In its Global Investment Outlook: Q4 Update, BlackRock noted that trade disputes and geopolitical frictions have become key drivers of the economy and markets.
“US trade policy has become increasingly unpredictable. Recent geopolitical volatility – including attacks on Saudi oil infrastructure – underscores this message from our Midyear Outlook,” the group said.
The investment manager’s Midyear Outlook saw an upgrade in emerging market debt and European equities and a reduction in Japanese equities and US Treasuries.
“Persistent uncertainty from protectionist policies is denting corporate confidence and slowing business spending. Yet we still believe the economic expansion is intact, supported by dovish central banks and a robust US consumer,” the report noted. Blackrock believes this suggests moderate risk-taking will likely be rewarded – even as recent events reinforce our call for a greater focus on portfolio resilience.
The manager expects more Federal Reserve rate cuts, but believes markets are pricing in too much monetary easing.
“The ECB materially exceeded market expectations on stimulus, launching a broad package with a combined impact that should be greater than the sum of its parts,” the report said.
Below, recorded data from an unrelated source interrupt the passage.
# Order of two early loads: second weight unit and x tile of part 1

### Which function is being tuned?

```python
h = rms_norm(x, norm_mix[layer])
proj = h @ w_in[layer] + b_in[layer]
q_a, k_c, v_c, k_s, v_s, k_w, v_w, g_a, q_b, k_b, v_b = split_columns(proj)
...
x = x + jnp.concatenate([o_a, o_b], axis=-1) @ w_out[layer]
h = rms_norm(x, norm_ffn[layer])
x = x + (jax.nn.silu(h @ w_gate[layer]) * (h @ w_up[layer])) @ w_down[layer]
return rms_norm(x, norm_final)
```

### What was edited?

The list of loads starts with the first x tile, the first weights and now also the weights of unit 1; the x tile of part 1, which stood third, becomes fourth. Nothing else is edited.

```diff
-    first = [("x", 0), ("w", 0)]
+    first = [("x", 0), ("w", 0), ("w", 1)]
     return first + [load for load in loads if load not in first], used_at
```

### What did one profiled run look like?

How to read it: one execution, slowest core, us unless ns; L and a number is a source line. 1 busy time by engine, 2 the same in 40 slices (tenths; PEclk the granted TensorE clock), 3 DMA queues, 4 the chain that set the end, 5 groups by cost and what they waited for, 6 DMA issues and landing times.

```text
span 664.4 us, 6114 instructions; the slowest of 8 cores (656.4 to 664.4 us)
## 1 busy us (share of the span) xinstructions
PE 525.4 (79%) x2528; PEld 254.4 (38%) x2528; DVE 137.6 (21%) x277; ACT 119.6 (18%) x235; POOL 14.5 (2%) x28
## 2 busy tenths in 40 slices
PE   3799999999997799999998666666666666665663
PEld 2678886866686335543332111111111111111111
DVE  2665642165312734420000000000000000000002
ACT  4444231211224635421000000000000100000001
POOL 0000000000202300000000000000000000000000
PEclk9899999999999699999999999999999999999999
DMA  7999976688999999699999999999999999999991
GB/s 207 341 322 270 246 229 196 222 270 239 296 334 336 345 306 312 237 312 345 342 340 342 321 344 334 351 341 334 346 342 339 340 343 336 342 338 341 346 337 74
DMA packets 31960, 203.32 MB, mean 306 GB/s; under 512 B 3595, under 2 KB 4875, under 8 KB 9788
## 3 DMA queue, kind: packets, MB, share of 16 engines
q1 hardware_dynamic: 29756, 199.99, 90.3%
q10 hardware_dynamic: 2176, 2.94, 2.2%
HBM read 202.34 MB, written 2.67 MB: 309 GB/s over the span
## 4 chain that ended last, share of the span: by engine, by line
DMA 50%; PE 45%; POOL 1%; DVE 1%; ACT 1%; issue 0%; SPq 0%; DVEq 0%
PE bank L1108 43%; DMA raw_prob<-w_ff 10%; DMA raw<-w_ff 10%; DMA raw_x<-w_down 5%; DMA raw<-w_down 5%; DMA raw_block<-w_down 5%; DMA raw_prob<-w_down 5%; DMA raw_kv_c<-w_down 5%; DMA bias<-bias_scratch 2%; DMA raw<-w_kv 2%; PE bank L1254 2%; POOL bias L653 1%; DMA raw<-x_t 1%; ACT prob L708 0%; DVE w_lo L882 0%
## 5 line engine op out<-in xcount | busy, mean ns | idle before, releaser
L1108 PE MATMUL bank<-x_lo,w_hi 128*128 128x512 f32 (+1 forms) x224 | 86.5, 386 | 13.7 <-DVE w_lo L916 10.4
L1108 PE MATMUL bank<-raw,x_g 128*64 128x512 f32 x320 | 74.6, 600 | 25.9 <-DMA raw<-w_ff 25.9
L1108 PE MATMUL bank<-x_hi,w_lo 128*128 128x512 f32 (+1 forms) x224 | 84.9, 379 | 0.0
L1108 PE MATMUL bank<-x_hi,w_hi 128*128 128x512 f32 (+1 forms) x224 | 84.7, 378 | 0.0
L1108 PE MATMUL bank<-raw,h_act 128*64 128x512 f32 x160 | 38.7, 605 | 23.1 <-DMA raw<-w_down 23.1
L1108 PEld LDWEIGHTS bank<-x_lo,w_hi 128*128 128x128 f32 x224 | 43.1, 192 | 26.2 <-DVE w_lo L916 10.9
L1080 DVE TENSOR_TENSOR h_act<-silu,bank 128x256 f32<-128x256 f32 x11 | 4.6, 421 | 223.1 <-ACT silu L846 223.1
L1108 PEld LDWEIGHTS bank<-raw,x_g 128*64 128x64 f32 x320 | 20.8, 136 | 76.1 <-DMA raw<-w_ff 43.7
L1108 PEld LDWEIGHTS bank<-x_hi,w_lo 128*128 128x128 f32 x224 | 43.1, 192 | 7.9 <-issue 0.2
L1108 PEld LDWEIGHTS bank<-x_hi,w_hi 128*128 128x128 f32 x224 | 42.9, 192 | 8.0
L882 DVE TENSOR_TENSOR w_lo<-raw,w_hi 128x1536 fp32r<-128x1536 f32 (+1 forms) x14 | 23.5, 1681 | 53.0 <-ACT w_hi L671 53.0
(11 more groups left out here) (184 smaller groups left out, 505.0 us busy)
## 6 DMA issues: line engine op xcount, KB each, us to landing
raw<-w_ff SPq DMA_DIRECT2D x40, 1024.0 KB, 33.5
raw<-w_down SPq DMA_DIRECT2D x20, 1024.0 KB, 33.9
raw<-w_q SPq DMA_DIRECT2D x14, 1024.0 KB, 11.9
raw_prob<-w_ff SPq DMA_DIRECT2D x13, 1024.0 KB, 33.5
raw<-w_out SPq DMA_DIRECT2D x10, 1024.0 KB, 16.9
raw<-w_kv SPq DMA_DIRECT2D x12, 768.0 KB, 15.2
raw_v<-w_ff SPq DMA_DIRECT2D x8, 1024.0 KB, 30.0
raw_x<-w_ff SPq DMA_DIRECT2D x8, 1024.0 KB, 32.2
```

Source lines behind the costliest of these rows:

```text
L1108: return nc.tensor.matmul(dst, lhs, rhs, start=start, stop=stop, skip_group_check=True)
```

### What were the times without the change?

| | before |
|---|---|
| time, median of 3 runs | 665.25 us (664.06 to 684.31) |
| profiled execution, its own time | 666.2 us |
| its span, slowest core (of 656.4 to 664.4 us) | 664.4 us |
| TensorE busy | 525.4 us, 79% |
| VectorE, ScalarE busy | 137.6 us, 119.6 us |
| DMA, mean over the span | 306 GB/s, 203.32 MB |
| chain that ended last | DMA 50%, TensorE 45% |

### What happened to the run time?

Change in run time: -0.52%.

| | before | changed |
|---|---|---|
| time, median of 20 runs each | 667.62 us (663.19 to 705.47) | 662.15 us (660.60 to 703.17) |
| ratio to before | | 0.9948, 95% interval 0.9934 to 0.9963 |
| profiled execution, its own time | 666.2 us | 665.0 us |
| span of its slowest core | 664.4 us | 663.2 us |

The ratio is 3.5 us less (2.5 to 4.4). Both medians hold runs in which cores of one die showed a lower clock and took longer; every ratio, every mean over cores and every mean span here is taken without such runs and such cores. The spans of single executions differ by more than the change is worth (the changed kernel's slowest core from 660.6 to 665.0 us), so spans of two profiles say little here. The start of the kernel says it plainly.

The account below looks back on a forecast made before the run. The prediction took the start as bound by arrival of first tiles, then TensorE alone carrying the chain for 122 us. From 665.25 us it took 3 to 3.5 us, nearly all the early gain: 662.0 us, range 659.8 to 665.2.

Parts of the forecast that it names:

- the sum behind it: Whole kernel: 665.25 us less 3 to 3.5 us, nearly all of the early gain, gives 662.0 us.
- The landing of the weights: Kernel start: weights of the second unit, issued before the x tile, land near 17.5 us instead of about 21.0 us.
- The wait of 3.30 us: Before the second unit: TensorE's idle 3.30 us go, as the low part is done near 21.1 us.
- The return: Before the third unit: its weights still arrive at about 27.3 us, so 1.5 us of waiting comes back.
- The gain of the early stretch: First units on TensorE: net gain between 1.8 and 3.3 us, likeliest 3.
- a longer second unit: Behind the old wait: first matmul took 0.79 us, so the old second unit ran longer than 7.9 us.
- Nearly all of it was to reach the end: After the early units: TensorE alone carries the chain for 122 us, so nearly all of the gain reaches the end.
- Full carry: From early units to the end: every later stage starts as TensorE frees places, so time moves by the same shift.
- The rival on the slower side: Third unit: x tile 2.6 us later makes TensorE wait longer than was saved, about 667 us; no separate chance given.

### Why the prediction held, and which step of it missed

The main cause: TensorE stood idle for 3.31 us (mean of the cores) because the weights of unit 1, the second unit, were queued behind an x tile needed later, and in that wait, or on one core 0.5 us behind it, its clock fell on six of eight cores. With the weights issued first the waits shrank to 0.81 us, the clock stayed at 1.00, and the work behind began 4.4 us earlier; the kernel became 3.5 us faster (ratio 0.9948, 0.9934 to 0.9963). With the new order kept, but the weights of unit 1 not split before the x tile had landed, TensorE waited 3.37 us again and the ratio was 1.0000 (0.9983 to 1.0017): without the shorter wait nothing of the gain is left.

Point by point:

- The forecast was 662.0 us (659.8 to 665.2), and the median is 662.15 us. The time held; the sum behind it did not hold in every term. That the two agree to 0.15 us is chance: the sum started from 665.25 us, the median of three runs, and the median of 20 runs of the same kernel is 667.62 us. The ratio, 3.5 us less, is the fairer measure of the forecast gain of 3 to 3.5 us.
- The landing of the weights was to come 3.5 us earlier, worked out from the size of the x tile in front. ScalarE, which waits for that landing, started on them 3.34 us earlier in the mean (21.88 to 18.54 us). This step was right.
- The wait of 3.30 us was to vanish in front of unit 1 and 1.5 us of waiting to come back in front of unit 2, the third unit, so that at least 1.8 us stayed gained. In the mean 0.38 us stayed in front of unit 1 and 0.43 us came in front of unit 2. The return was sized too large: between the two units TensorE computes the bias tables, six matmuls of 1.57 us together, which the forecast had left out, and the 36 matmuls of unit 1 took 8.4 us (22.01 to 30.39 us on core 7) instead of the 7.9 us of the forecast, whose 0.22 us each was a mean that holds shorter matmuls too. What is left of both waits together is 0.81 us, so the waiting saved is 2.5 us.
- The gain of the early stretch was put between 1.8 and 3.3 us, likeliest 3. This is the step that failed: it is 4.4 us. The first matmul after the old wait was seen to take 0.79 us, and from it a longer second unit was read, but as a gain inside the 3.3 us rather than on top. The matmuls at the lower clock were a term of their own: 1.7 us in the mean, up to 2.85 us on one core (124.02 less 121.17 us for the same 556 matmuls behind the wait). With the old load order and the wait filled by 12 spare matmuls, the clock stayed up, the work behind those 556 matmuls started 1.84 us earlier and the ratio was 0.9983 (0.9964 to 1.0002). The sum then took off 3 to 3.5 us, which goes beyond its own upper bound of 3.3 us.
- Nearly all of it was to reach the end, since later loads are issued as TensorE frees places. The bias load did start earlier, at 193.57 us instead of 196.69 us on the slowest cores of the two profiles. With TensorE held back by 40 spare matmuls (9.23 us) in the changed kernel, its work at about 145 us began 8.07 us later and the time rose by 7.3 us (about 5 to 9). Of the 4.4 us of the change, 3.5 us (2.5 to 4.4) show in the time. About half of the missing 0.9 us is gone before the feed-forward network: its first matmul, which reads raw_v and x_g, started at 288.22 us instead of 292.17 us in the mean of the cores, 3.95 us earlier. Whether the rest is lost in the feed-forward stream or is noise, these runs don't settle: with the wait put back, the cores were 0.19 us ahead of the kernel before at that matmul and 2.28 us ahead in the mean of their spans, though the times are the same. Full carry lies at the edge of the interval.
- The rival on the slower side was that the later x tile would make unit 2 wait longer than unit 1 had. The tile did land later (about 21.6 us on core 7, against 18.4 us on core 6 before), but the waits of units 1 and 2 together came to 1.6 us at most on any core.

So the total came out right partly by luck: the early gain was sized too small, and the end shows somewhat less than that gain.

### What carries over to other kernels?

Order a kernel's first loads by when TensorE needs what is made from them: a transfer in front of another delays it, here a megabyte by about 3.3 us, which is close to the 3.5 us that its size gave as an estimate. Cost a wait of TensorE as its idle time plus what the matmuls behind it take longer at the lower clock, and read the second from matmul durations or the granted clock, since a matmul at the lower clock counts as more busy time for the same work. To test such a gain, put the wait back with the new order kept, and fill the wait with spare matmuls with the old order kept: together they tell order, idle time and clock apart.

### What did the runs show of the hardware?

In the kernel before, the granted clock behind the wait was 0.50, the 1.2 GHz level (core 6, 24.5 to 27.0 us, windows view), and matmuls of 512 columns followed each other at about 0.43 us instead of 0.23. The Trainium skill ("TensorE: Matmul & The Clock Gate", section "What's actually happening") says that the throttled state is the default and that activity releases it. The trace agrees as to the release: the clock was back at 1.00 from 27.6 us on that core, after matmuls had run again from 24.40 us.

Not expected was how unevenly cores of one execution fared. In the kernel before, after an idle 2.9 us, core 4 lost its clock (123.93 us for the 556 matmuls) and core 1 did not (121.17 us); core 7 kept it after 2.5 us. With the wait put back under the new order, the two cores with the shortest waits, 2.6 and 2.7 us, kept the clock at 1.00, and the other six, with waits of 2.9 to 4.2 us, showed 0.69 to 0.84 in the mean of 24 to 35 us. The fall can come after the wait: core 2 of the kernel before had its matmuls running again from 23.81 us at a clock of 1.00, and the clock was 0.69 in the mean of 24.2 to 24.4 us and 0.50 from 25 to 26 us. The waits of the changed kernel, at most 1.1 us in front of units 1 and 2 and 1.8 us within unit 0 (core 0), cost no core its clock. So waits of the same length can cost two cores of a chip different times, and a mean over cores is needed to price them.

“We do not believe monetary policy alone is a cure for the fallout from global trade tensions. Supply chain disruptions could deliver a hit to productive capacity that fosters mildly higher inflation even as growth slows. This complicates the case for further policy easing.”
Overall, Blackrock favors reducing risk amid the ongoing protectionist push, preferring US equities for their “reasonable valuations and relatively high quality”.
“We like EM debt for its coupon income. We are overweight euro area sovereigns: a relatively steeper yield curve brightens their appeal even at low yields. And we see government bonds as important portfolio stabiliser.”